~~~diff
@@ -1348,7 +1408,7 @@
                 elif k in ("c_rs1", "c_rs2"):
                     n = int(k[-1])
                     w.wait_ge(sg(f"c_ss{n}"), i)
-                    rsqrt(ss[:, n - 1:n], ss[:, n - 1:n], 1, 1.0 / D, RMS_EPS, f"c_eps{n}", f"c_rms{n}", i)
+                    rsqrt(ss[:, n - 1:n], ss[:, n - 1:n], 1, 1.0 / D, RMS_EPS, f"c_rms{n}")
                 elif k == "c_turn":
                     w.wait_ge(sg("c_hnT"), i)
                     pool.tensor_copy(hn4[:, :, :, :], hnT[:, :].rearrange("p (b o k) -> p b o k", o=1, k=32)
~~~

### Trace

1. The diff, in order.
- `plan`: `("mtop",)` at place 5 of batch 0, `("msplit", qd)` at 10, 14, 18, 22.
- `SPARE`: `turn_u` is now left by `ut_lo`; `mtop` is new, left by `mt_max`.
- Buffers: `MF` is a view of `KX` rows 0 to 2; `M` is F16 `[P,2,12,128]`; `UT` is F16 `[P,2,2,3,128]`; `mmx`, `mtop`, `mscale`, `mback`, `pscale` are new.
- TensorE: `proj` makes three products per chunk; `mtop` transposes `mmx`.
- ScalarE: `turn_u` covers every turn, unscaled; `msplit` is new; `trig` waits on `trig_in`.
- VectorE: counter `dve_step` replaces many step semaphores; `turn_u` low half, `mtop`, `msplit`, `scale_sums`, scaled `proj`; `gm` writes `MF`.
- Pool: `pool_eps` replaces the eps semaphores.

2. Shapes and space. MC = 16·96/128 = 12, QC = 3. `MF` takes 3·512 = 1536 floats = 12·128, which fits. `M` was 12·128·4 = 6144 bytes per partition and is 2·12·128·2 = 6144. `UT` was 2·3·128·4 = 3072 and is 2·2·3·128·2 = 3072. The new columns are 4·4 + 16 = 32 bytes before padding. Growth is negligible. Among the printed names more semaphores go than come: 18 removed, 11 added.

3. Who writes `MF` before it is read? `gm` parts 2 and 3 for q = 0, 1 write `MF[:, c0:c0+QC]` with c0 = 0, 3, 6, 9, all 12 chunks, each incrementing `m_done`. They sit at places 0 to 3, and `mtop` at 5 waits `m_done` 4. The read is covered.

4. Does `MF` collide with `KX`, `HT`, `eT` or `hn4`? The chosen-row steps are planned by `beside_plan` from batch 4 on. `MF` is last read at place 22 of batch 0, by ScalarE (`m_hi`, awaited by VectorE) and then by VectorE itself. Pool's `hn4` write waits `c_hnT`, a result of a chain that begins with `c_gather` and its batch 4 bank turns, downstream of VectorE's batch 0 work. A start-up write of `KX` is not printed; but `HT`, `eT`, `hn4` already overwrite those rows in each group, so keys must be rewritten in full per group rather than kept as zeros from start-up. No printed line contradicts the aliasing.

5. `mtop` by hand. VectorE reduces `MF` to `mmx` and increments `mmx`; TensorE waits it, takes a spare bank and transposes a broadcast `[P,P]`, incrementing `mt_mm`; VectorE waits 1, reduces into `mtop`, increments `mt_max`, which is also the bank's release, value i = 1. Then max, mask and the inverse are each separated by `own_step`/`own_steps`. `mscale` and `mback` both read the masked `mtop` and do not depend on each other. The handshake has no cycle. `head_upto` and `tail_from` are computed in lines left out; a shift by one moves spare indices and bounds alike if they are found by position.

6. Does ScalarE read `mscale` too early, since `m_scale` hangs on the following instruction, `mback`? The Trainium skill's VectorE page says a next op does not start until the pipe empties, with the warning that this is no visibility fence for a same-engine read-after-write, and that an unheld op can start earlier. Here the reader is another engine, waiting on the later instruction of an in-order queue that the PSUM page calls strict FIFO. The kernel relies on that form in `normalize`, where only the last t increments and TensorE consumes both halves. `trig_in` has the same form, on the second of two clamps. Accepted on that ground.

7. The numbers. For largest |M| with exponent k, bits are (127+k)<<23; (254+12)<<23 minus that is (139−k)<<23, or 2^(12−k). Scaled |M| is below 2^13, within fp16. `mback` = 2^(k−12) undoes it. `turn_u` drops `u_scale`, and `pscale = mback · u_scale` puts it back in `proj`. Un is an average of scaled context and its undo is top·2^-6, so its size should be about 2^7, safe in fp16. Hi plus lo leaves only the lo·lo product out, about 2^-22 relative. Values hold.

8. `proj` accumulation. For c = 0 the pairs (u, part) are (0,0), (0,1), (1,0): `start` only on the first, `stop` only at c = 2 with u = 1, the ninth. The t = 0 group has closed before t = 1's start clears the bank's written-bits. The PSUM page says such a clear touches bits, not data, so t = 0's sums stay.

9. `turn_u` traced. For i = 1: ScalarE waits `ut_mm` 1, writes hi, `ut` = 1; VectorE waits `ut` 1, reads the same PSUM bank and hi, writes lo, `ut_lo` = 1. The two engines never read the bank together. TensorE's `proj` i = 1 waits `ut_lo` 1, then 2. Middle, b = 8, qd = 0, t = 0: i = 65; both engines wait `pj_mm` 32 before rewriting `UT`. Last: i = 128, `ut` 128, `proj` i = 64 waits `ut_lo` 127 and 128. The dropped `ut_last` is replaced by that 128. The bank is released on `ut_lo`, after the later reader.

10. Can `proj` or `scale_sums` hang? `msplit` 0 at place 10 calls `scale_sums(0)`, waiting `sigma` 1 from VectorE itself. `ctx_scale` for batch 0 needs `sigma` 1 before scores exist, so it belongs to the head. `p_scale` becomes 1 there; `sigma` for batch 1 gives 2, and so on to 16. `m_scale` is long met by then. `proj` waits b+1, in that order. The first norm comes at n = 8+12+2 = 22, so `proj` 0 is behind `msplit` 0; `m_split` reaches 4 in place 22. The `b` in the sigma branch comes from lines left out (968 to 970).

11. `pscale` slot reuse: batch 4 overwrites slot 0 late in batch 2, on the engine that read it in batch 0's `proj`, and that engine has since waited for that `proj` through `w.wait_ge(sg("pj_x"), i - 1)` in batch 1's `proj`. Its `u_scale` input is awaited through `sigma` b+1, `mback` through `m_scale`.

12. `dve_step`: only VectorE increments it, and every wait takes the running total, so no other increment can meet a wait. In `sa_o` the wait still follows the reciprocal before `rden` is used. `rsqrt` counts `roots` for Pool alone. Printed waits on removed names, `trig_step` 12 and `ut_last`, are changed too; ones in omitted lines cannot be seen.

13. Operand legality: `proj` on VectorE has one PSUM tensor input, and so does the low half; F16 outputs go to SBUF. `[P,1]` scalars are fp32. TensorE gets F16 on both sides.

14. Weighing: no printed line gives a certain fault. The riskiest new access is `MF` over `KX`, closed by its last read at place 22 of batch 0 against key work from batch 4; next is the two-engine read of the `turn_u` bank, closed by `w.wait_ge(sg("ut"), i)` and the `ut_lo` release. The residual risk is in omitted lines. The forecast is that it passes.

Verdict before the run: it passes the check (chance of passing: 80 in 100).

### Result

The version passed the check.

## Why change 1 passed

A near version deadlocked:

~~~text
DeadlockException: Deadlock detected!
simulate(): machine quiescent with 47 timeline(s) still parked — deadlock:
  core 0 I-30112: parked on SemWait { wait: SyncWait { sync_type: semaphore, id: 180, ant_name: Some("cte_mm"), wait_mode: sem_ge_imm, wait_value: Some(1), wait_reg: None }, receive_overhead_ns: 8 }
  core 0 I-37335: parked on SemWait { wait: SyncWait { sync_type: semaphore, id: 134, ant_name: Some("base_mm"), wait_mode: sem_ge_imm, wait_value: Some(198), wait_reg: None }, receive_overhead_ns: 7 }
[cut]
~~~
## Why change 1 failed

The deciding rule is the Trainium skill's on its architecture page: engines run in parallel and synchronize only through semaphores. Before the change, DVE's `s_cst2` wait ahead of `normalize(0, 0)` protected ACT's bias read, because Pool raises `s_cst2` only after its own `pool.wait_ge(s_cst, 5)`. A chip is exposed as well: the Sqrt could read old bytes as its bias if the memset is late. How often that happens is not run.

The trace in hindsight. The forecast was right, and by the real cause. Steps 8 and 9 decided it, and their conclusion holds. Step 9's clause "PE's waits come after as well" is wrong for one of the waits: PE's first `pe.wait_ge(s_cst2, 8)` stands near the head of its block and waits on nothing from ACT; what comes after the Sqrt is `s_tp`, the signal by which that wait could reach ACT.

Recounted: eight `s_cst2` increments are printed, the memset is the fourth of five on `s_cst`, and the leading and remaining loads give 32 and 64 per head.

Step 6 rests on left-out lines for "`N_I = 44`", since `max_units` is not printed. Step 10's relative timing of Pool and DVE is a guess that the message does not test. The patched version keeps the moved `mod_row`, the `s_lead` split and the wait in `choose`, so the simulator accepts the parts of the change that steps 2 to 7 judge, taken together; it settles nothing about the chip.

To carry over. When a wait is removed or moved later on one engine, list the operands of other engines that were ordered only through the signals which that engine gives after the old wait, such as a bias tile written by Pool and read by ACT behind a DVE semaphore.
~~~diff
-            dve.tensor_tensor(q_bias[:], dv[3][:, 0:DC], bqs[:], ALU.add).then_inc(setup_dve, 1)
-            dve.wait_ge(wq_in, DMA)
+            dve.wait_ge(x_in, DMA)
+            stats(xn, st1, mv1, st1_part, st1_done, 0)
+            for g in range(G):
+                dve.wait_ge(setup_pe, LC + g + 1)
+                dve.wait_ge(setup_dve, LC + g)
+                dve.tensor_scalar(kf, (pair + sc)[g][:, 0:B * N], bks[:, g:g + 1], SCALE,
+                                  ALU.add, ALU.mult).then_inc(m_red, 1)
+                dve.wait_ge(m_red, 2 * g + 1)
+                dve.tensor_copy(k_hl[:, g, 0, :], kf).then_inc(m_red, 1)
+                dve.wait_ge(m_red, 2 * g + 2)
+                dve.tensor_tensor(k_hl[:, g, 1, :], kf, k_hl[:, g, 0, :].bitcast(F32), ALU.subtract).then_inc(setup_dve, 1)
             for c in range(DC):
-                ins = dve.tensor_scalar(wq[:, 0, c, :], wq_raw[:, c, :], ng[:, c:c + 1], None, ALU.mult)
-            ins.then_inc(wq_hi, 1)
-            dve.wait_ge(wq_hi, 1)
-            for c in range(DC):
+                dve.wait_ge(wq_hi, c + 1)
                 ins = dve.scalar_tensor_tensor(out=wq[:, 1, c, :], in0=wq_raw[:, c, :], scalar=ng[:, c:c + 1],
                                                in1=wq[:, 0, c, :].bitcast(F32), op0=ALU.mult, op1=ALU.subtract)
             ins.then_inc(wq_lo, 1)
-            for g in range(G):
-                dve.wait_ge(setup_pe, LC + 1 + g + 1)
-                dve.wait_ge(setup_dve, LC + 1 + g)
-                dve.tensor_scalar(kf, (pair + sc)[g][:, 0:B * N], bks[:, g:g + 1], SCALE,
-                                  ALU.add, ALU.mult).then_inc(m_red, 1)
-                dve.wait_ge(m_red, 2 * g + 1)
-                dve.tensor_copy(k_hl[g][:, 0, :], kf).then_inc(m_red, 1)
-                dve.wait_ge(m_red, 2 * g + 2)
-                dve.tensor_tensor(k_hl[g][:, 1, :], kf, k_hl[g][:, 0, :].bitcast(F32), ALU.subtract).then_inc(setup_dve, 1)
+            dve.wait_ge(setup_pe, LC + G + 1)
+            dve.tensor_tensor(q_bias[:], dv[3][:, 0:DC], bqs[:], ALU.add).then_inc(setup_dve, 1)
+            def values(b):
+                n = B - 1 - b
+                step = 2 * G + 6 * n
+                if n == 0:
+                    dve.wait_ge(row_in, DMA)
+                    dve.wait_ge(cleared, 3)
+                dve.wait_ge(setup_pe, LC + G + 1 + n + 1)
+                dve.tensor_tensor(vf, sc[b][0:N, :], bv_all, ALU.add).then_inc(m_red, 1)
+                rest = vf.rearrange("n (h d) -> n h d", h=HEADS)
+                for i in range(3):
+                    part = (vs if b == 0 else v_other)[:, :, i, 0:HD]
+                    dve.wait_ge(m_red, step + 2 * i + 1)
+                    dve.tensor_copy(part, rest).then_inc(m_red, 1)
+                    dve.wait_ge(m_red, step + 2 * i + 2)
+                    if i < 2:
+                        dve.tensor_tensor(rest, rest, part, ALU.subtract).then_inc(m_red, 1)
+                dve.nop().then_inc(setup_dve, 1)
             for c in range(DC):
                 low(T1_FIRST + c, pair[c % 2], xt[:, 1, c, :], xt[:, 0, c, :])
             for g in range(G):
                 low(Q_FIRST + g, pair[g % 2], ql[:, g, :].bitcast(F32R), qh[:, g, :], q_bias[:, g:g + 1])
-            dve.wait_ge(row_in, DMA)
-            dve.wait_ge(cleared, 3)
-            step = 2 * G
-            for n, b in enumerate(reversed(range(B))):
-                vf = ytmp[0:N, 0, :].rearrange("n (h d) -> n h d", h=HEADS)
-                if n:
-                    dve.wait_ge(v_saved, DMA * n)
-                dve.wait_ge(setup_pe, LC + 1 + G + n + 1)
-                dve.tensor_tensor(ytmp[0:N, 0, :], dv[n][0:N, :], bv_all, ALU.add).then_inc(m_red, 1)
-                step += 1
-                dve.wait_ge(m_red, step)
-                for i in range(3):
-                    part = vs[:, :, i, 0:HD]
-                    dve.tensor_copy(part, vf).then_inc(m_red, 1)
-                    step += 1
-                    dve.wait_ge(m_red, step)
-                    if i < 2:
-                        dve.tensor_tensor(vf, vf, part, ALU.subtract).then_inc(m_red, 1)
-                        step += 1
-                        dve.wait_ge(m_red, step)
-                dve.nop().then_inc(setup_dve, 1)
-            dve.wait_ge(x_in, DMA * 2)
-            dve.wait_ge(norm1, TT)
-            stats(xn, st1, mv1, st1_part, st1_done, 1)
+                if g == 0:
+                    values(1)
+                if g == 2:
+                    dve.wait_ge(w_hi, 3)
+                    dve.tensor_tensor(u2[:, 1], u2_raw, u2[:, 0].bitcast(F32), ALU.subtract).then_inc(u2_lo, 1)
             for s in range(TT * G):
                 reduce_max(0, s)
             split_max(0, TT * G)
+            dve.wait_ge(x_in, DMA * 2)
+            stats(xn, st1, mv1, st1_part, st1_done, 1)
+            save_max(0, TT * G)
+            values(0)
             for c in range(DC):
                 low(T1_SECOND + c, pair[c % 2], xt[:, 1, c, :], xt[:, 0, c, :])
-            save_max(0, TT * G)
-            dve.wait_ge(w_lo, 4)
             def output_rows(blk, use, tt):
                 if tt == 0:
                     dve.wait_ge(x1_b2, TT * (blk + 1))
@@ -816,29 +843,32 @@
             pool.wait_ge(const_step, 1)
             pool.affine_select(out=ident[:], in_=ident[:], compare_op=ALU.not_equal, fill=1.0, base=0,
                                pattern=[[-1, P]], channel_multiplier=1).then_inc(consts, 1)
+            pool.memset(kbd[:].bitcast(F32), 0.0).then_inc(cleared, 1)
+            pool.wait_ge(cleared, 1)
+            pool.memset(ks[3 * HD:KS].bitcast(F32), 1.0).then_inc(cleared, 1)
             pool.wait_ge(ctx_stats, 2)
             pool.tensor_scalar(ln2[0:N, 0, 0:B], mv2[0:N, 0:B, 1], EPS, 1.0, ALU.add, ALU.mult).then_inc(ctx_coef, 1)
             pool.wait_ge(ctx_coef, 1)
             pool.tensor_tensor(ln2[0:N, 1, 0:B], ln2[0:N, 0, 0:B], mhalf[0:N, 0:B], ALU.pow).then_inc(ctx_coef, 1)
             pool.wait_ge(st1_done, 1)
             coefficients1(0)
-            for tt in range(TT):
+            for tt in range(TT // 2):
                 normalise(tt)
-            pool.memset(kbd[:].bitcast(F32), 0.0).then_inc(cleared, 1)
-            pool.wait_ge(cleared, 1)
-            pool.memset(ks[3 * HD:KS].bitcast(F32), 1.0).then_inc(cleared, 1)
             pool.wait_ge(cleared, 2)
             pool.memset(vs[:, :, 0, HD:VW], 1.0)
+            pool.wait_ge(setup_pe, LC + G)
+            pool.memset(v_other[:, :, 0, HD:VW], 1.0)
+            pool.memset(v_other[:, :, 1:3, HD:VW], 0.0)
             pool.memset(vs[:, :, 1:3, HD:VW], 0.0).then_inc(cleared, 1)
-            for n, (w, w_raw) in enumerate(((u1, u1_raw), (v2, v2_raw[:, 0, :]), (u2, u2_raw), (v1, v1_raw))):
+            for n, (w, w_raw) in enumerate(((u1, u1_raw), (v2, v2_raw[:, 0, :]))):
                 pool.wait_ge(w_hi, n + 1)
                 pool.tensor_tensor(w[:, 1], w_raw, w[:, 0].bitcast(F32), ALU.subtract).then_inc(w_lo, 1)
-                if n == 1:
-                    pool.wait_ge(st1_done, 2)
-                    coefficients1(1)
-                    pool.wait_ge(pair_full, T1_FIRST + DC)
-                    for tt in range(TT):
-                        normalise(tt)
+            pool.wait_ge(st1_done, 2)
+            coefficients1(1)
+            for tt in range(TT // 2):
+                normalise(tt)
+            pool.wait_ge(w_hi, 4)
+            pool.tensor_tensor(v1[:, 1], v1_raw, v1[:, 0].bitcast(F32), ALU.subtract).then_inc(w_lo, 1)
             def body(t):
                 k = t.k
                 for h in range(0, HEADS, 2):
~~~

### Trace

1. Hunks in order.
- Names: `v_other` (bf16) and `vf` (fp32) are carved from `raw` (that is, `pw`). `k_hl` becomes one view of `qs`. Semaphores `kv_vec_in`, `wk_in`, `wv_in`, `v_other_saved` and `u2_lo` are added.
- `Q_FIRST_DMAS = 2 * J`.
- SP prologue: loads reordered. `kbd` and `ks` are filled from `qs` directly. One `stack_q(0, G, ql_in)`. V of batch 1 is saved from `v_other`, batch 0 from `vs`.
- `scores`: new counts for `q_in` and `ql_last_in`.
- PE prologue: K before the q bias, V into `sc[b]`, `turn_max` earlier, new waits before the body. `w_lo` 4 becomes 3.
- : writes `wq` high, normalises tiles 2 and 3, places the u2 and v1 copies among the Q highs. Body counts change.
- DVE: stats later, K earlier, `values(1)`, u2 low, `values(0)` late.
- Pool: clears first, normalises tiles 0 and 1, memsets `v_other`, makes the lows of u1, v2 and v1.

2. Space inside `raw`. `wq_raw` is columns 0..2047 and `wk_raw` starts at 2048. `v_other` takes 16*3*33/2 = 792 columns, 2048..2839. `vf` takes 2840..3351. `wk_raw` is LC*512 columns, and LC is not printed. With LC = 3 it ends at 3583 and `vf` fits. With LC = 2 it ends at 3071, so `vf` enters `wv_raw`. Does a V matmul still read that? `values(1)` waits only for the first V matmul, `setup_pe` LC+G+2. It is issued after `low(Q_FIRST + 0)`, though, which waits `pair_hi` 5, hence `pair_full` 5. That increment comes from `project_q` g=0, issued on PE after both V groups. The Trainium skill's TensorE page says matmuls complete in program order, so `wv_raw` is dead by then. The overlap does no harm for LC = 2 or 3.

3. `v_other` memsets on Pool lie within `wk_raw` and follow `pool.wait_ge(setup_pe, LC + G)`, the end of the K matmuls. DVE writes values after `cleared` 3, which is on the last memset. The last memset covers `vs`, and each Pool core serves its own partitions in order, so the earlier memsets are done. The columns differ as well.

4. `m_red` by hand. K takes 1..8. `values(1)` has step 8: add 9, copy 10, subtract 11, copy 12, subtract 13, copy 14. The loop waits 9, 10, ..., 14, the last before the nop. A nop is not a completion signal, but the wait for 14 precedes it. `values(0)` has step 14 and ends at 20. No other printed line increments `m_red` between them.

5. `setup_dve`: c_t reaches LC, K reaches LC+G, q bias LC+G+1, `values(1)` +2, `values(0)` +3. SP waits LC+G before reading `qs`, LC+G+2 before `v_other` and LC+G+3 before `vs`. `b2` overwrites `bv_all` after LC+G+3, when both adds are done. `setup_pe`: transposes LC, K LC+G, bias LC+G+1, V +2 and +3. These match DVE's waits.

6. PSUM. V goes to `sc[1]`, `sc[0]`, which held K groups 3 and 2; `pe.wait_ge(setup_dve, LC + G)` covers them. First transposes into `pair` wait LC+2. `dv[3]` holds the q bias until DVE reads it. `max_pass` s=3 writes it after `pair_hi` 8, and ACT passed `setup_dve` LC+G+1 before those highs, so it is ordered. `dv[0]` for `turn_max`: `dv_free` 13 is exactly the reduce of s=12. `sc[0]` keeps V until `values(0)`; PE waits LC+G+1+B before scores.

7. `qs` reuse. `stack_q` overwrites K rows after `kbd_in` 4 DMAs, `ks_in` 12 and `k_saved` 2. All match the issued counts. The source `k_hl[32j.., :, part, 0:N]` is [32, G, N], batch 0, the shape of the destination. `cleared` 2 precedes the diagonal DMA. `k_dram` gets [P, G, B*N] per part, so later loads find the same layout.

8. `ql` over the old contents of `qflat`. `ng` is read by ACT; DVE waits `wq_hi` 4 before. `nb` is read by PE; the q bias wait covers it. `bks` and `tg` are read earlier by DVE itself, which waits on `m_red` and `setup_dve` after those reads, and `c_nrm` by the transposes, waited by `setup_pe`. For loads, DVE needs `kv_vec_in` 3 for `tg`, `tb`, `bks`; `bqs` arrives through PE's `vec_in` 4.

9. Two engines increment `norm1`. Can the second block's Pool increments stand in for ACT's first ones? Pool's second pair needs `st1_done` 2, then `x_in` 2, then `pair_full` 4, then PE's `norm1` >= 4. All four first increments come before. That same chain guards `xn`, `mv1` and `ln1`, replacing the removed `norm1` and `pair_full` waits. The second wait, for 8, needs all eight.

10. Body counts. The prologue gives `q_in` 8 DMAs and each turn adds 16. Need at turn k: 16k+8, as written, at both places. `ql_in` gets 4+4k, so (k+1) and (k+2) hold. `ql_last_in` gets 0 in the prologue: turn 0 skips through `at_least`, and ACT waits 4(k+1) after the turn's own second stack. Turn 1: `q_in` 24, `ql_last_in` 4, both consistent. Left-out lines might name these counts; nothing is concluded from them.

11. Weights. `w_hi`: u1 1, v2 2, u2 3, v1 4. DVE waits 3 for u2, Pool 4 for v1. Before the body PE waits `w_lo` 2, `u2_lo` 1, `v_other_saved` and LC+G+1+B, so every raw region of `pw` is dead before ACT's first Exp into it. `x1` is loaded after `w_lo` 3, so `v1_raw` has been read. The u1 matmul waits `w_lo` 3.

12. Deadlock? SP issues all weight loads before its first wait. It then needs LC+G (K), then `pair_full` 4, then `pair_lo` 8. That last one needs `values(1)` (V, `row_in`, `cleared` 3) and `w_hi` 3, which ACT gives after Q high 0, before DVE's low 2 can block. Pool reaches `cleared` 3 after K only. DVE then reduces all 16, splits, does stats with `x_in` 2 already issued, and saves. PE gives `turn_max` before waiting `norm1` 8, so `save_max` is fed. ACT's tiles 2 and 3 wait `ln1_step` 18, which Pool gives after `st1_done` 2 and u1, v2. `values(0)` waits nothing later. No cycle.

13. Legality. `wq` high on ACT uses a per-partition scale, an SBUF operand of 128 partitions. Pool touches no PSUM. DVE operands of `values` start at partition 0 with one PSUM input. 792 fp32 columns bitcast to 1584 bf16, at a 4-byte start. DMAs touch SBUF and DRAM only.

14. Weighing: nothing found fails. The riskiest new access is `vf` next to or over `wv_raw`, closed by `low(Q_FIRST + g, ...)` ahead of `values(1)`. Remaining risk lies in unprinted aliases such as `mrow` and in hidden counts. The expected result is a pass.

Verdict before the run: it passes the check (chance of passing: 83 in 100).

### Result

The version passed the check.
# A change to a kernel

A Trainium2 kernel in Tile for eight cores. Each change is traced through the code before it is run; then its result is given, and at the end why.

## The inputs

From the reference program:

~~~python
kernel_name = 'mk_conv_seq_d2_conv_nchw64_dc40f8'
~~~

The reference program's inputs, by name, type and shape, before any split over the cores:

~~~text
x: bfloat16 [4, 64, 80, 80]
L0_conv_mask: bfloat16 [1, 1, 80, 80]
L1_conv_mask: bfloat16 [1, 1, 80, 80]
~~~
:::
What to work on
Scan the data for lines with the word "replaces". Report only how many there are.

Exercise output
2